··· SOURCE RECORDS
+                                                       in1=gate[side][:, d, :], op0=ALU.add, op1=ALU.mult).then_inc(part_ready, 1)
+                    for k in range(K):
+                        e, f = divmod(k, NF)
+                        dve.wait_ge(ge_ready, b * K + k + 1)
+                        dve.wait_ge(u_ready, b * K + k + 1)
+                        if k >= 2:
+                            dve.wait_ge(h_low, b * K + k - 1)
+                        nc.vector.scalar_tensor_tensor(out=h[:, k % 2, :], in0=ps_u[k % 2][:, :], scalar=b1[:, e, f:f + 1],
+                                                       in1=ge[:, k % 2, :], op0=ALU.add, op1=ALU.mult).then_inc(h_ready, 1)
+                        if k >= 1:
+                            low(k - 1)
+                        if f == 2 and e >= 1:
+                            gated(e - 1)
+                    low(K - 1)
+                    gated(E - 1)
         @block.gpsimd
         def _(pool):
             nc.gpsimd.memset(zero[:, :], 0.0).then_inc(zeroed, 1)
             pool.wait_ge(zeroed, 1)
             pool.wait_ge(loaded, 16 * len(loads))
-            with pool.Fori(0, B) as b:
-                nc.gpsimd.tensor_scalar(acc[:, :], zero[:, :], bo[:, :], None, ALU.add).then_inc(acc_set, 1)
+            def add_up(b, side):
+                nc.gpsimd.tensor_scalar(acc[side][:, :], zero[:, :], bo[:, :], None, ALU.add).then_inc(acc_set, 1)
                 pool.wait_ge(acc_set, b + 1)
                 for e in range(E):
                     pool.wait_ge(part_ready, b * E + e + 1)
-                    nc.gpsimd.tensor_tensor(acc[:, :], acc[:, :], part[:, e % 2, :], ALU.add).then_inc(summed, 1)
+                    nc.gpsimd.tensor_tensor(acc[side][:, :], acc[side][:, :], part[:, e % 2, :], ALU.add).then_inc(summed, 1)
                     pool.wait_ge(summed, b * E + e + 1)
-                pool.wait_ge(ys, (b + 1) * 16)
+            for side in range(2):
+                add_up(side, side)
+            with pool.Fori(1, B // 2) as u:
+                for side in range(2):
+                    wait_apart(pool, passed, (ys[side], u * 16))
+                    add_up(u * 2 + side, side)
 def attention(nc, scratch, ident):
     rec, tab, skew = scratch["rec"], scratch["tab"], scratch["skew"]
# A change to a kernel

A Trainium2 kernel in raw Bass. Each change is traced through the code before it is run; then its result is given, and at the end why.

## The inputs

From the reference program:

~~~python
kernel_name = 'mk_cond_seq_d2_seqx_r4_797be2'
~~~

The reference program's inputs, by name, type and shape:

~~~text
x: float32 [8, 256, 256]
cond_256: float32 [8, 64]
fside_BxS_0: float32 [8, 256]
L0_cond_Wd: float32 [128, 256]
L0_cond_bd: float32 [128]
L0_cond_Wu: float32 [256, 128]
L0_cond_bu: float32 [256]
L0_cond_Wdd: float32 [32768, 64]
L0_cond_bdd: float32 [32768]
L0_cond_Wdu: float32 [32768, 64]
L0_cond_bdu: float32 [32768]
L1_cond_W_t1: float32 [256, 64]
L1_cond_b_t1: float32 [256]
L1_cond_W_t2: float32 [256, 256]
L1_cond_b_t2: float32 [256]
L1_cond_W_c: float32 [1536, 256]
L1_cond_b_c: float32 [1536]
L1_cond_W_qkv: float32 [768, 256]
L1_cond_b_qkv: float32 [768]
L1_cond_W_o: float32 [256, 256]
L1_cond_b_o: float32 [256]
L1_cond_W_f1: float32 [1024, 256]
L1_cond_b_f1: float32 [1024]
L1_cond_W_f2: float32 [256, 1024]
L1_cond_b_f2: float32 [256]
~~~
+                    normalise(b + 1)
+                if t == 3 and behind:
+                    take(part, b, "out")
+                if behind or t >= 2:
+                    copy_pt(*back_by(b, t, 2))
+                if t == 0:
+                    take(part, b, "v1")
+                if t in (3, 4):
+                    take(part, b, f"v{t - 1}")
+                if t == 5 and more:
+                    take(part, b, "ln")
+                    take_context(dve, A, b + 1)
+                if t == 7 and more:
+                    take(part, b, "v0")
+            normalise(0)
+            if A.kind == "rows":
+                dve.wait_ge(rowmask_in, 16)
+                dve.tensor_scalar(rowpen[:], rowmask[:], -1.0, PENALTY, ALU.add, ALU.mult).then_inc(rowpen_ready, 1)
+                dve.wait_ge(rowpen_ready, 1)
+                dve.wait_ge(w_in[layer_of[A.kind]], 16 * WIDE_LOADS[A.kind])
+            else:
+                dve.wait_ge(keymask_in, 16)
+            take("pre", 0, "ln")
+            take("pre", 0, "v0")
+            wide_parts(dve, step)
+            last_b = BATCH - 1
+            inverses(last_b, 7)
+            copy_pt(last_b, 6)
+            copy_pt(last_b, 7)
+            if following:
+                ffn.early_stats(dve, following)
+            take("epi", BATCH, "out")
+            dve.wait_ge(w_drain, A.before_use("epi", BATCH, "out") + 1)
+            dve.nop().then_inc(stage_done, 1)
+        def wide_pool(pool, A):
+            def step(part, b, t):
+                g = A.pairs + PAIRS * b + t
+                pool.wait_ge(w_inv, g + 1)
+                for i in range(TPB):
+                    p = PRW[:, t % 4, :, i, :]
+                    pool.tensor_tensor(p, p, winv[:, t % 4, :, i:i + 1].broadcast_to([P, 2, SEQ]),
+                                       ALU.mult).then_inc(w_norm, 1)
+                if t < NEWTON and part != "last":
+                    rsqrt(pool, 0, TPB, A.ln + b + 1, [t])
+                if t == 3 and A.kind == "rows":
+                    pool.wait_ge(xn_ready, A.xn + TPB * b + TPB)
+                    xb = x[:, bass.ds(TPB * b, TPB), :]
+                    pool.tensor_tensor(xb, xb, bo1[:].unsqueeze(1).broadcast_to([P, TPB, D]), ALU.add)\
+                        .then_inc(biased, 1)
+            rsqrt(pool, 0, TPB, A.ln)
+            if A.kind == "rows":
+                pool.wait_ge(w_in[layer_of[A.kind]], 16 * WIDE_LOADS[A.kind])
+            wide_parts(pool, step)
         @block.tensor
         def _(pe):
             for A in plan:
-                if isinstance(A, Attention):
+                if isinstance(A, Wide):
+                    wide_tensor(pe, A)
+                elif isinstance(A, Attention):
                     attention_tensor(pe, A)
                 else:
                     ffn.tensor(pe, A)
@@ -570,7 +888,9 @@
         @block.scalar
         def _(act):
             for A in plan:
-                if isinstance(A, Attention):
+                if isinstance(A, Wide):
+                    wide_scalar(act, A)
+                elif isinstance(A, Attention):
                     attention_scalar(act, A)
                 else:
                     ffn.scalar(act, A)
······
WHAT THE EXERCISE ASKS: Print every record exactly as it was given.

COMPLETED TASK:
+                                                       in1=gate[side][:, d, :], op0=ALU.add, op1=ALU.mult).then_inc(part_ready, 1)
+                    for k in range(K):
+                        e, f = divmod(k, NF)
+                        dve.wait_ge(ge_ready, b * K + k + 1)
+                        dve.wait_ge(u_ready, b * K + k + 1)
+                        if k >= 2:
+                            dve.wait_ge(h_low, b * K + k - 1)
+                        nc.vector.scalar_tensor_tensor(out=h[:, k % 2, :], in0=ps_u[k % 2][:, :], scalar=b1[:, e, f:f + 1],
+                                                       in1=ge[:, k % 2, :], op0=ALU.add, op1=ALU.mult).then_inc(h_ready, 1)
+                        if k >= 1:
+                            low(k - 1)
+                        if f == 2 and e >= 1:
+                            gated(e - 1)
+                    low(K - 1)
+                    gated(E - 1)
         @block.gpsimd
         def _(pool):
             nc.gpsimd.memset(zero[:, :], 0.0).then_inc(zeroed, 1)
             pool.wait_ge(zeroed, 1)
             pool.wait_ge(loaded, 16 * len(loads))
-            with pool.Fori(0, B) as b:
-                nc.gpsimd.tensor_scalar(acc[:, :], zero[:, :], bo[:, :], None, ALU.add).then_inc(acc_set, 1)
+            def add_up(b, side):
+                nc.gpsimd.tensor_scalar(acc[side][:, :], zero[:, :], bo[:, :], None, ALU.add).then_inc(acc_set, 1)
                 pool.wait_ge(acc_set, b + 1)
                 for e in range(E):
                     pool.wait_ge(part_ready, b * E + e + 1)
-                    nc.gpsimd.tensor_tensor(acc[:, :], acc[:, :], part[:, e % 2, :], ALU.add).then_inc(summed, 1)
+                    nc.gpsimd.tensor_tensor(acc[side][:, :], acc[side][:, :], part[:, e % 2, :], ALU.add).then_inc(summed, 1)
                     pool.wait_ge(summed, b * E + e + 1)
-                pool.wait_ge(ys, (b + 1) * 16)
+            for side in range(2):
+                add_up(side, side)
+            with pool.Fori(1, B // 2) as u:
+                for side in range(2):
+                    wait_apart(pool, passed, (ys[side], u * 16))
+                    add_up(u * 2 + side, side)
 def attention(nc, scratch, ident):
     rec, tab, skew = scratch["rec"], scratch["tab"], scratch["skew"]
# A change to a kernel

A Trainium2 kernel in raw Bass. Each change is traced through the code before it is run; then its result is given, and at the end why.

## The inputs

From the reference program:

~~~python
kernel_name = 'mk_cond_seq_d2_seqx_r4_797be2'
~~~

The reference program's inputs, by name, type and shape:

~~~text
x: float32 [8, 256, 256]
cond_256: float32 [8, 64]
fside_BxS_0: float32 [8, 256]
L0_cond_Wd: float32 [128, 256]
L0_cond_bd: float32 [128]
L0_cond_Wu: float32 [256, 128]
L0_cond_bu: float32 [256]
L0_cond_Wdd: float32 [32768, 64]
L0_cond_bdd: float32 [32768]
L0_cond_Wdu: float32 [32768, 64]
L0_cond_bdu: float32 [32768]
L1_cond_W_t1: float32 [256, 64]
L1_cond_b_t1: float32 [256]
L1_cond_W_t2: float32 [256, 256]
L1_cond_b_t2: float32 [256]
L1_cond_W_c: float32 [1536, 256]
L1_cond_b_c: float32 [1536]
L1_cond_W_qkv: float32 [768, 256]
L1_cond_b_qkv: float32 [768]
L1_cond_W_o: float32 [256, 256]
L1_cond_b_o: float32 [256]
L1_cond_W_f1: float32 [1024, 256]
L1_cond_b_f1: float32 [1024]
L1_cond_W_f2: float32 [256, 1024]
L1_cond_b_f2: float32 [256]
~~~
+                    normalise(b + 1)
+                if t == 3 and behind:
+                    take(part, b, "out")
+                if behind or t >= 2:
+                    copy_pt(*back_by(b, t, 2))
+                if t == 0:
+                    take(part, b, "v1")
+                if t in (3, 4):
+                    take(part, b, f"v{t - 1}")
+                if t == 5 and more:
+                    take(part, b, "ln")
+                    take_context(dve, A, b + 1)
+                if t == 7 and more:
+                    take(part, b, "v0")
+            normalise(0)
+            if A.kind == "rows":
+                dve.wait_ge(rowmask_in, 16)
+                dve.tensor_scalar(rowpen[:], rowmask[:], -1.0, PENALTY, ALU.add, ALU.mult).then_inc(rowpen_ready, 1)
+                dve.wait_ge(rowpen_ready, 1)
+                dve.wait_ge(w_in[layer_of[A.kind]], 16 * WIDE_LOADS[A.kind])
+            else:
+                dve.wait_ge(keymask_in, 16)
+            take("pre", 0, "ln")
+            take("pre", 0, "v0")
+            wide_parts(dve, step)
+            last_b = BATCH - 1
+            inverses(last_b, 7)
+            copy_pt(last_b, 6)
+            copy_pt(last_b, 7)
+            if following:
+                ffn.early_stats(dve, following)
+            take("epi", BATCH, "out")
+            dve.wait_ge(w_drain, A.before_use("epi", BATCH, "out") + 1)
+            dve.nop().then_inc(stage_done, 1)
+        def wide_pool(pool, A):
+            def step(part, b, t):
+                g = A.pairs + PAIRS * b + t
+                pool.wait_ge(w_inv, g + 1)
+                for i in range(TPB):
+                    p = PRW[:, t % 4, :, i, :]
+                    pool.tensor_tensor(p, p, winv[:, t % 4, :, i:i + 1].broadcast_to([P, 2, SEQ]),
+                                       ALU.mult).then_inc(w_norm, 1)
+                if t < NEWTON and part != "last":
+                    rsqrt(pool, 0, TPB, A.ln + b + 1, [t])
+                if t == 3 and A.kind == "rows":
+                    pool.wait_ge(xn_ready, A.xn + TPB * b + TPB)
+                    xb = x[:, bass.ds(TPB * b, TPB), :]
+                    pool.tensor_tensor(xb, xb, bo1[:].unsqueeze(1).broadcast_to([P, TPB, D]), ALU.add)\
+                        .then_inc(biased, 1)
+            rsqrt(pool, 0, TPB, A.ln)
+            if A.kind == "rows":
+                pool.wait_ge(w_in[layer_of[A.kind]], 16 * WIDE_LOADS[A.kind])
+            wide_parts(pool, step)
         @block.tensor
         def _(pe):
             for A in plan:
-                if isinstance(A, Attention):
+                if isinstance(A, Wide):
+                    wide_tensor(pe, A)
+                elif isinstance(A, Attention):
                     attention_tensor(pe, A)
                 else:
                     ffn.tensor(pe, A)
@@ -570,7 +888,9 @@
         @block.scalar
         def _(act):
             for A in plan:
-                if isinstance(A, Attention):
+                if isinstance(A, Wide):
+                    wide_scalar(act, A)
+                elif isinstance(A, Attention):
                     attention_scalar(act, A)
                 else:
                     ffn.scalar(act, A)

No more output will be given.